▶ [PROBLEM]: Throughout the entries below, report every line where "closes" is found.

** RECORDS TO PROCESS follows **

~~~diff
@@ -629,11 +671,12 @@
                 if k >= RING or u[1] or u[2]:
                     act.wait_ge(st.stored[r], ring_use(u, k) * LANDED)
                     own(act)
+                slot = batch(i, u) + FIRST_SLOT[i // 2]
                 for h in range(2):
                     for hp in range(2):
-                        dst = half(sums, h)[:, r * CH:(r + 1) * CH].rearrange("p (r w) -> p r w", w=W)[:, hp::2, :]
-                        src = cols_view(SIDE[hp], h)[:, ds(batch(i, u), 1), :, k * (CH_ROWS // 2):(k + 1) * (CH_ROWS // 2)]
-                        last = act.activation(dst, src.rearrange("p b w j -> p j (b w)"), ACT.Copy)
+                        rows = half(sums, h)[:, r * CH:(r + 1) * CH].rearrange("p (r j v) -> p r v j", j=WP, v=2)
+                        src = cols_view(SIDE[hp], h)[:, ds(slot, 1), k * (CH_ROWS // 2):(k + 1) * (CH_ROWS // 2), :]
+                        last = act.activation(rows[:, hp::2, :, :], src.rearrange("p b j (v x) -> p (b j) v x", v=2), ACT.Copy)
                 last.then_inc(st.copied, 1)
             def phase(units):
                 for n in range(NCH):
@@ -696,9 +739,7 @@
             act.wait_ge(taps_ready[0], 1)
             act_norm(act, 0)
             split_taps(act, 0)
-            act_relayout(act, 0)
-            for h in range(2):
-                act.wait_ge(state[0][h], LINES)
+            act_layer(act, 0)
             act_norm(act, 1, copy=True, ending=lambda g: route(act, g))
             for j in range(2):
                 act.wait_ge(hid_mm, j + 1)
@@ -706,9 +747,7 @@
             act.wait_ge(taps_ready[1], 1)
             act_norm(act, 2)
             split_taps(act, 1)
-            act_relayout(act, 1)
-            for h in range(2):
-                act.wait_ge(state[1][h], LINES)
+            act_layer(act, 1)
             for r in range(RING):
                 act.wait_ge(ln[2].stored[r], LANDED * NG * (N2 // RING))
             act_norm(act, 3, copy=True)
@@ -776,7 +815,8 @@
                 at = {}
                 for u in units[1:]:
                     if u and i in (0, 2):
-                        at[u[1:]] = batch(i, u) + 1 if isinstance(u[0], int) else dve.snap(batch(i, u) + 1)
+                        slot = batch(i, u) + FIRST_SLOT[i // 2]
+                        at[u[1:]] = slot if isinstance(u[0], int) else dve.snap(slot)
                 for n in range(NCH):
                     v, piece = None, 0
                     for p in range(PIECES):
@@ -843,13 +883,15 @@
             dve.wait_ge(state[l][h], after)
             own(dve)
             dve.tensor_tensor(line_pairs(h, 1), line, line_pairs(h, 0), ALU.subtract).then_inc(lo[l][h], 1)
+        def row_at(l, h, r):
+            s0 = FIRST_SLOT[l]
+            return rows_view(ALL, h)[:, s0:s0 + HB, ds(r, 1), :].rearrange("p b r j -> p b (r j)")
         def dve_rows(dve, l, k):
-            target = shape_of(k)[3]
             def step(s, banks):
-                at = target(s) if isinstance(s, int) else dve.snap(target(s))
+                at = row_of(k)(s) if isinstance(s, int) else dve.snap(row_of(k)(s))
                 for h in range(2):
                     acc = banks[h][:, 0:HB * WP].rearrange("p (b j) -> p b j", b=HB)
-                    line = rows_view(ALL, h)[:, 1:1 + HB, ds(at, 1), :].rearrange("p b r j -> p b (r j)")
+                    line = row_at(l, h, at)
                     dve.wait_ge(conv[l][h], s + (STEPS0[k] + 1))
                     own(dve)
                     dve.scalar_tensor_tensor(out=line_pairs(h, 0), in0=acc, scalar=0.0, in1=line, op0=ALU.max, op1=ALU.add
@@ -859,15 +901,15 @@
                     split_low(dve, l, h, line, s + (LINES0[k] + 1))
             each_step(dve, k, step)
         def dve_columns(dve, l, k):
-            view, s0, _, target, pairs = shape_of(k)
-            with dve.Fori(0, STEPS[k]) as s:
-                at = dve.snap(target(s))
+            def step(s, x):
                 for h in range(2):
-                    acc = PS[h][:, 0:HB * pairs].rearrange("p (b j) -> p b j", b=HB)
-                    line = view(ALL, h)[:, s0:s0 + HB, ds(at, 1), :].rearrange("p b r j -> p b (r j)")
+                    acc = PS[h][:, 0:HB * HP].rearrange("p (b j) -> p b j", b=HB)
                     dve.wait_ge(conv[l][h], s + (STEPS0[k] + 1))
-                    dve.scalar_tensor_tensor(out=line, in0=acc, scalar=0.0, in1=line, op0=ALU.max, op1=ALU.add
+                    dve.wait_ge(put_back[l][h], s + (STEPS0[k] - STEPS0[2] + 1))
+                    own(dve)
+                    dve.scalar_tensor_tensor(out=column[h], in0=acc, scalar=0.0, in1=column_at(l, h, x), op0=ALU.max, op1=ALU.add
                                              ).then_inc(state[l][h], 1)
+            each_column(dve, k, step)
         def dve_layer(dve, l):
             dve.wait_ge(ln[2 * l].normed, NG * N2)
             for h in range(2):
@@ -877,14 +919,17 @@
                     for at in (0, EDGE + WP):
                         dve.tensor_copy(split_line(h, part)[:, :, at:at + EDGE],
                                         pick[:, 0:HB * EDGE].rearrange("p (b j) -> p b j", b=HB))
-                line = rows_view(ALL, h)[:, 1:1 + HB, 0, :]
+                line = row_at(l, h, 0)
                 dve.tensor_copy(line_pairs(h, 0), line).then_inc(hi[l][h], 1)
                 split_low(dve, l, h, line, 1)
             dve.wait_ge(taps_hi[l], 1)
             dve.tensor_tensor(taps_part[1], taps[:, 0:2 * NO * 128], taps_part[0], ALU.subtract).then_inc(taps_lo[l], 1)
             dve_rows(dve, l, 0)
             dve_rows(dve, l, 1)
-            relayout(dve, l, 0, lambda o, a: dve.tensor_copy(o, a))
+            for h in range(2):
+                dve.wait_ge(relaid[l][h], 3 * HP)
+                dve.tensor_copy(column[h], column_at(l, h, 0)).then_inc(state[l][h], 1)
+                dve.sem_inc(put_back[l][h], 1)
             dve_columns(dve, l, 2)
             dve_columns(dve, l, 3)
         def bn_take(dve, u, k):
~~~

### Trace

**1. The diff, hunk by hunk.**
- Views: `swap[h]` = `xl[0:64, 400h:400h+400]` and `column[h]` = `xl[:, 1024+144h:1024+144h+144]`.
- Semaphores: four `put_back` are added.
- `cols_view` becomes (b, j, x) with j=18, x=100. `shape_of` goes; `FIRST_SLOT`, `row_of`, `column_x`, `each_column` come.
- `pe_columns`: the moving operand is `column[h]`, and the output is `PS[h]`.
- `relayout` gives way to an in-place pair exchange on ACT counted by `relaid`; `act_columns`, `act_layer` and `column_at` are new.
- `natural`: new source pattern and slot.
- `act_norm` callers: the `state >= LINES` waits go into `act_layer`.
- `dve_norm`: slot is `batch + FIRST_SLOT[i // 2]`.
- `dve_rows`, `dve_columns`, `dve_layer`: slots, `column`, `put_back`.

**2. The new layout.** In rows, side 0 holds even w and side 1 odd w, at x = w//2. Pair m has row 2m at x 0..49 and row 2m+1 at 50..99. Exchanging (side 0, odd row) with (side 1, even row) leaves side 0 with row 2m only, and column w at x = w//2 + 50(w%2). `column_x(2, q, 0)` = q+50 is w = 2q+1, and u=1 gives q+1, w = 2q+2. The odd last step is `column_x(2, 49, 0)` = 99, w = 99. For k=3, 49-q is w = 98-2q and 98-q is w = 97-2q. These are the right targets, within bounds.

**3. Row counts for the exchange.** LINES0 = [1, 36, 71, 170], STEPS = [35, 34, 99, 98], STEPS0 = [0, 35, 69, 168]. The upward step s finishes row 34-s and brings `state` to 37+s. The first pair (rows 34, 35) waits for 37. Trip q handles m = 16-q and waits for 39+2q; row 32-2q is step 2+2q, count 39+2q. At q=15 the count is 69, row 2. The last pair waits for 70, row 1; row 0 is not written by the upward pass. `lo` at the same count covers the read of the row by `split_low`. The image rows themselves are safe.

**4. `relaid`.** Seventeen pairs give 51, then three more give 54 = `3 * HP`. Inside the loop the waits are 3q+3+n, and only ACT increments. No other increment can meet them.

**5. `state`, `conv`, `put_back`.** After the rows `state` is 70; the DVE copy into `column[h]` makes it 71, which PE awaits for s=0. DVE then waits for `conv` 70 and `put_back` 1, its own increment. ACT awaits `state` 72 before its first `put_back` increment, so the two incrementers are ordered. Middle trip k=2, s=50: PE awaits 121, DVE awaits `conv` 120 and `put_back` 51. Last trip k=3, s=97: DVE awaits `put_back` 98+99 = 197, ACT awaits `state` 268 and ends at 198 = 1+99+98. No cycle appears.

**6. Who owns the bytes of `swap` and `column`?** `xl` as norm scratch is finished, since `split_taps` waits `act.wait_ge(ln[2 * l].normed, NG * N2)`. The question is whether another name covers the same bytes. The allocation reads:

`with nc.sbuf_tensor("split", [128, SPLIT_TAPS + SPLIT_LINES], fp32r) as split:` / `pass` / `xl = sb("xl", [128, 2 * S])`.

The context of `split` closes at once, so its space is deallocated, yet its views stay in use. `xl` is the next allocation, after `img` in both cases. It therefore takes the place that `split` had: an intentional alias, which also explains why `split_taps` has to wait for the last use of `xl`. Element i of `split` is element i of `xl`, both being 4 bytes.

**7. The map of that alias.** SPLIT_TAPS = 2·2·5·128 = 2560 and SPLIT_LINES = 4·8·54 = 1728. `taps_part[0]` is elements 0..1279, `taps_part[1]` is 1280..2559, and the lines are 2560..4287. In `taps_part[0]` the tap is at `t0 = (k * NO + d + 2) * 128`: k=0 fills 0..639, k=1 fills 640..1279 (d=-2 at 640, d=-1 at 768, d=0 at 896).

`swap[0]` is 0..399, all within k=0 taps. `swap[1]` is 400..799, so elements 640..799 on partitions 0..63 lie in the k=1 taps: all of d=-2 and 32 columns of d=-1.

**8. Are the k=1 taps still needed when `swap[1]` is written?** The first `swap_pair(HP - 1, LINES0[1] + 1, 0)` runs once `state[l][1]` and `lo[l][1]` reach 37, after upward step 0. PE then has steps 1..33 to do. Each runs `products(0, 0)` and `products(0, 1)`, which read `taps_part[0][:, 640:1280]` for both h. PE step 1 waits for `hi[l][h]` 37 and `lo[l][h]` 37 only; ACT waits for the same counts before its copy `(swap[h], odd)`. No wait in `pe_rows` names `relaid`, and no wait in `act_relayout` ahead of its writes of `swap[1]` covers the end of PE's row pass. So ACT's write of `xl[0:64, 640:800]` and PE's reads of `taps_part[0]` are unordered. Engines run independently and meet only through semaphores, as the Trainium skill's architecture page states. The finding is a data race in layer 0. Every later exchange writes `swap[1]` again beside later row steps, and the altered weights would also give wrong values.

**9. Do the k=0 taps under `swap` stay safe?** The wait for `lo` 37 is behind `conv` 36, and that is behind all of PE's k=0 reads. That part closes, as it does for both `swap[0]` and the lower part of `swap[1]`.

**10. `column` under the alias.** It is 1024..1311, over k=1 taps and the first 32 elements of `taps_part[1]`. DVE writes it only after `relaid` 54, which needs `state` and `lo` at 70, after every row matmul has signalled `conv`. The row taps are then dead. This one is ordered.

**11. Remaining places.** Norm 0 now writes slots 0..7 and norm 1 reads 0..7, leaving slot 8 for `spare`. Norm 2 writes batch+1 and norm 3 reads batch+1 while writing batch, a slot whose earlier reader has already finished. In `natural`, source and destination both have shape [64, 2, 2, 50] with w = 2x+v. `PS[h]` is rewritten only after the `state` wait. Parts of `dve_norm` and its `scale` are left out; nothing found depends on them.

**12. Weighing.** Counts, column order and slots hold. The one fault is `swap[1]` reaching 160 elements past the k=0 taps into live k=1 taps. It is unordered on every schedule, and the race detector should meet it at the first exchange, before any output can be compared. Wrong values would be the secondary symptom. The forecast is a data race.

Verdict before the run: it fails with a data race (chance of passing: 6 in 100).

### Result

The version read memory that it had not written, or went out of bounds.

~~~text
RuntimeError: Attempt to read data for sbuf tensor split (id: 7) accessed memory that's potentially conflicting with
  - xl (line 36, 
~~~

** End of RECORDS TO PROCESS **

▶ [COMPLETED TASK]:
The context of `split` closes at once, so its space is deallocated, yet its views stay in use. `xl` is the next allocation, after `img` in both cases. It therefore takes the place that `split` had: an intentional alias, which also explains why `split_taps` has to wait for the last use of `xl`. Element i of `split` is element i of `xl`, both being 4 bytes.
**9. Do the k=0 taps under `swap` stay safe?** The wait for `lo` 37 is behind `conv` 36, and that is behind all of PE's k=0 reads. That part closes, as it does for both `swap[0]` and the lower part of `swap[1]`.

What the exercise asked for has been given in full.